### Exercise inputs
▬▬▬▬▬▬▬▬▬▬
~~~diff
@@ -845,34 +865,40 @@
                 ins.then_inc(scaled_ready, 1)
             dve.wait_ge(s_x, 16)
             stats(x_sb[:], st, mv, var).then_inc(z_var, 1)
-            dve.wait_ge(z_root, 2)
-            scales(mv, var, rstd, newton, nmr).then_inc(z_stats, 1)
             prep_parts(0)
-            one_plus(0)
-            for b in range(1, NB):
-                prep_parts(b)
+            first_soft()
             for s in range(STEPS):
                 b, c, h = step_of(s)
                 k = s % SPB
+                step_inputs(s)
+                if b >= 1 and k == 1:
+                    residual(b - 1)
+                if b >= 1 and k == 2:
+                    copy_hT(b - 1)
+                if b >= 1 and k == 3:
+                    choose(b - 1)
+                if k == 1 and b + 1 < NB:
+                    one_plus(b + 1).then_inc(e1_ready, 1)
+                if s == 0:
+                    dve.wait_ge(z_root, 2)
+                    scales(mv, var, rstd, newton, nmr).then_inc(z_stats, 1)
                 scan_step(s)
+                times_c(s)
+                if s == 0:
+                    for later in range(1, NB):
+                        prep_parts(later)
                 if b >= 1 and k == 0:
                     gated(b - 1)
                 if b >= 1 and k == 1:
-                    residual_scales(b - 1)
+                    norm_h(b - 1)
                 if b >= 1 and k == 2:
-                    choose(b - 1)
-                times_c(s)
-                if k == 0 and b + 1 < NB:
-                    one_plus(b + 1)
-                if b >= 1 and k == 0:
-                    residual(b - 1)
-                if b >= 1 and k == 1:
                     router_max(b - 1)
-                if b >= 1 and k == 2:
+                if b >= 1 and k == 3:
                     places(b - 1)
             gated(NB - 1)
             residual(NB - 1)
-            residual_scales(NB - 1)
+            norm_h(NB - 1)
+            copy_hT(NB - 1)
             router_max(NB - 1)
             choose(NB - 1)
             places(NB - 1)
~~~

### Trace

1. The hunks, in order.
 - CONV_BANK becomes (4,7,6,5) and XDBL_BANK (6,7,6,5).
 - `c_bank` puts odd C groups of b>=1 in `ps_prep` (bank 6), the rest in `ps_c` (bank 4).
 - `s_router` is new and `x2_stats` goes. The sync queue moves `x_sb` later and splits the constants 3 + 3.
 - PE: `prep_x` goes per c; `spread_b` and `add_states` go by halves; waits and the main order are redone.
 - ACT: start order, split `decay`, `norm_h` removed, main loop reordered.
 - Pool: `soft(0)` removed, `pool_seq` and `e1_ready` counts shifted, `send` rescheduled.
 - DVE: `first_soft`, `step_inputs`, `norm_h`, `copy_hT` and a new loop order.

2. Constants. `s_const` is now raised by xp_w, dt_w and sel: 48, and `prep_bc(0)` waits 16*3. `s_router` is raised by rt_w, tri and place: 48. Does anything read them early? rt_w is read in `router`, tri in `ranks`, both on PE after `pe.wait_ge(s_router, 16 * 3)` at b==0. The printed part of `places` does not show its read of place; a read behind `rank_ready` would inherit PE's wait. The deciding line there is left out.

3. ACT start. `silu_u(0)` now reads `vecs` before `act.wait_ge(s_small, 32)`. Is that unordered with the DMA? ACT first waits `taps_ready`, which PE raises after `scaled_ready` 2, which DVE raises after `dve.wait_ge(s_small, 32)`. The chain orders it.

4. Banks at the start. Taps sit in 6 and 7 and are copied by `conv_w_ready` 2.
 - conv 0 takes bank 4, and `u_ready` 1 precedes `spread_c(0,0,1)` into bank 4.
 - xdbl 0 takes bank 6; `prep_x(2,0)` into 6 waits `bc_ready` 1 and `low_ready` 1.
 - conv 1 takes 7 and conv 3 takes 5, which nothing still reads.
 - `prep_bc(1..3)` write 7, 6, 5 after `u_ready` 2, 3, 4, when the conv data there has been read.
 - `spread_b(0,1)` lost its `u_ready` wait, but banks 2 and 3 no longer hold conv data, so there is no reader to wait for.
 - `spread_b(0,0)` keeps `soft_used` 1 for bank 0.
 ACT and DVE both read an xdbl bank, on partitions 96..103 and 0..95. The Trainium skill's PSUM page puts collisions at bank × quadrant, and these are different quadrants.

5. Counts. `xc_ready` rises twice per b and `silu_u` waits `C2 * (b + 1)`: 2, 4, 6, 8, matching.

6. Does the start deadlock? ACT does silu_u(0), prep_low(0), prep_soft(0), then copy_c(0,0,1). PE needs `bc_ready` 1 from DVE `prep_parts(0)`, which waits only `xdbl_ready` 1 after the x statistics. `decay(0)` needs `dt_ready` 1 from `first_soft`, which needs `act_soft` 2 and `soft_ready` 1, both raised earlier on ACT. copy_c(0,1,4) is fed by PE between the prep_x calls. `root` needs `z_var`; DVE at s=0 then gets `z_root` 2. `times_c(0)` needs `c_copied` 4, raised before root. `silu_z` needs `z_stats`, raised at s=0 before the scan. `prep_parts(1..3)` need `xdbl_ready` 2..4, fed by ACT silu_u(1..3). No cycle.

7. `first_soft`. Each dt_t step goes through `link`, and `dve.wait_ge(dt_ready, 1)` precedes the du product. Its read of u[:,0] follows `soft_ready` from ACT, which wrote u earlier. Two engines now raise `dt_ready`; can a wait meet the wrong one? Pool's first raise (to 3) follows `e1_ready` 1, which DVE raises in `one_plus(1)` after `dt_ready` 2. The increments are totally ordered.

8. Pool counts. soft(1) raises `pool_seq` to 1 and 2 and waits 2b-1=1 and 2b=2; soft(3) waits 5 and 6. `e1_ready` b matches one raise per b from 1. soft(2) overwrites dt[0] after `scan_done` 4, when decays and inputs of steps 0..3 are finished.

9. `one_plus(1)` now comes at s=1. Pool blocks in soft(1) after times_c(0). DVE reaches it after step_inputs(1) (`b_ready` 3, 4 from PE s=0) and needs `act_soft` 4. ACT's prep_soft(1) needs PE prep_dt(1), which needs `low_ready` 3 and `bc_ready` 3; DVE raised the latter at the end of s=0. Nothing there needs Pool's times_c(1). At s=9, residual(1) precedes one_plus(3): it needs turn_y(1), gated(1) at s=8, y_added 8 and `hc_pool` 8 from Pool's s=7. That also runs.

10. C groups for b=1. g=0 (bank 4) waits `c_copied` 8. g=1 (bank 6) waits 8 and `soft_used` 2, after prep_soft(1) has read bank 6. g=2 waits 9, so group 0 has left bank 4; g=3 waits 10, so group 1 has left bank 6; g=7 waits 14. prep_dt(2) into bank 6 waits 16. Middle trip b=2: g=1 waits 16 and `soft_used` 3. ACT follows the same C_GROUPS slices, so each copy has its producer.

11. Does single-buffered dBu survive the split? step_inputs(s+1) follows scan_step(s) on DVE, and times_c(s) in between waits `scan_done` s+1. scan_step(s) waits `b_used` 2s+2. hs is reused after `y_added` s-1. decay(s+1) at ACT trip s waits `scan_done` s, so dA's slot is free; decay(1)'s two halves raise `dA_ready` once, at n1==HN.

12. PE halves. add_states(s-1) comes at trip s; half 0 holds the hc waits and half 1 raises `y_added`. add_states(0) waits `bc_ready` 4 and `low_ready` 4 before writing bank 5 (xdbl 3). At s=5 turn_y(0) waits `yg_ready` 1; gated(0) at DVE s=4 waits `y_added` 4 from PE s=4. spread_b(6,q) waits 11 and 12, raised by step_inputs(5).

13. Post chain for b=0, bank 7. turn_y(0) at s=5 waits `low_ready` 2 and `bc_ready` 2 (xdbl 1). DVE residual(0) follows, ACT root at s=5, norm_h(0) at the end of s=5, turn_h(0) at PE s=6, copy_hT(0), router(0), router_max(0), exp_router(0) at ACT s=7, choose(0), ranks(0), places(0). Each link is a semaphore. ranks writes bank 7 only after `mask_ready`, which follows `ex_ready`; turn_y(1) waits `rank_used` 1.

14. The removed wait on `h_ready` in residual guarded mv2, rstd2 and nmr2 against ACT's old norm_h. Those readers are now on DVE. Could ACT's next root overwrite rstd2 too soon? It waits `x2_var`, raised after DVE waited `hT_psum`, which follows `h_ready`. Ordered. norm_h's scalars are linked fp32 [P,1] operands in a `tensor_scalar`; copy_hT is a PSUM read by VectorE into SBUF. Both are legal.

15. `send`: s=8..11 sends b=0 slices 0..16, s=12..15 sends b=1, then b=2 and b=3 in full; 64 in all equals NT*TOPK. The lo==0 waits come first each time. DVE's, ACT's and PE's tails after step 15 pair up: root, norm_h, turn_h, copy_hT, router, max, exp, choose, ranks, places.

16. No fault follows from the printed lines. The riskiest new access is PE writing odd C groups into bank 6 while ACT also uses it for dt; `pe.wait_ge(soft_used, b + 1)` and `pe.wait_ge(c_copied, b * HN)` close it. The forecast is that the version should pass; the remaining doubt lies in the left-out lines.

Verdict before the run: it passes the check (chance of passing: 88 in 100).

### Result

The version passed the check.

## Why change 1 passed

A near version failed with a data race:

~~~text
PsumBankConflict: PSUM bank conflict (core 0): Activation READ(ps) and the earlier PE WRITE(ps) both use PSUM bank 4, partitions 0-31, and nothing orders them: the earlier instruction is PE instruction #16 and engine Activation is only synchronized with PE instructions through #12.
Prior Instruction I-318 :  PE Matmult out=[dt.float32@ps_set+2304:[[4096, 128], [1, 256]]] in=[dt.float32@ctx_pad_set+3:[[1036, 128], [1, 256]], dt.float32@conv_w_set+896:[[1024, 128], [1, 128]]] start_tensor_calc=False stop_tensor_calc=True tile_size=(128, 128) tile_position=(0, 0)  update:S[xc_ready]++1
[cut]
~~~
▬▬▬▬▬▬▬▬▬▬
### Problem to work on
Take the line above containing "has been read.", the line containing "8. Pool counts.", and all lines in between, and copy them exactly without anything else.

### The answer
 - `prep_bc(1..3)` write 7, 6, 5 after `u_ready` 2, 3, 4, when the conv data there has been read.
 - `spread_b(0,1)` lost its `u_ready` wait, but banks 2 and 3 no longer hold conv data, so there is no reader to wait for.
 - `spread_b(0,0)` keeps `soft_used` 1 for bank 0.
 ACT and DVE both read an xdbl bank, on partitions 96..103 and 0..95. The Trainium skill's PSUM page puts collisions at bank × quadrant, and these are different quadrants.

5. Counts. `xc_ready` rises twice per b and `silu_u` waits `C2 * (b + 1)`: 2, 4, 6, 8, matching.

6. Does the start deadlock? ACT does silu_u(0), prep_low(0), prep_soft(0), then copy_c(0,0,1). PE needs `bc_ready` 1 from DVE `prep_parts(0)`, which waits only `xdbl_ready` 1 after the x statistics. `decay(0)` needs `dt_ready` 1 from `first_soft`, which needs `act_soft` 2 and `soft_ready` 1, both raised earlier on ACT. copy_c(0,1,4) is fed by PE between the prep_x calls. `root` needs `z_var`; DVE at s=0 then gets `z_root` 2. `times_c(0)` needs `c_copied` 4, raised before root. `silu_z` needs `z_stats`, raised at s=0 before the scan. `prep_parts(1..3)` need `xdbl_ready` 2..4, fed by ACT silu_u(1..3). No cycle.

7. `first_soft`. Each dt_t step goes through `link`, and `dve.wait_ge(dt_ready, 1)` precedes the du product. Its read of u[:,0] follows `soft_ready` from ACT, which wrote u earlier. Two engines now raise `dt_ready`; can a wait meet the wrong one? Pool's first raise (to 3) follows `e1_ready` 1, which DVE raises in `one_plus(1)` after `dt_ready` 2. The increments are totally ordered.

8. Pool counts. soft(1) raises `pool_seq` to 1 and 2 and waits 2b-1=1 and 2b=2; soft(3) waits 5 and 6. `e1_ready` b matches one raise per b from 1. soft(2) overwrites dt[0] after `scan_done` 4, when decays and inputs of steps 0..3 are finished.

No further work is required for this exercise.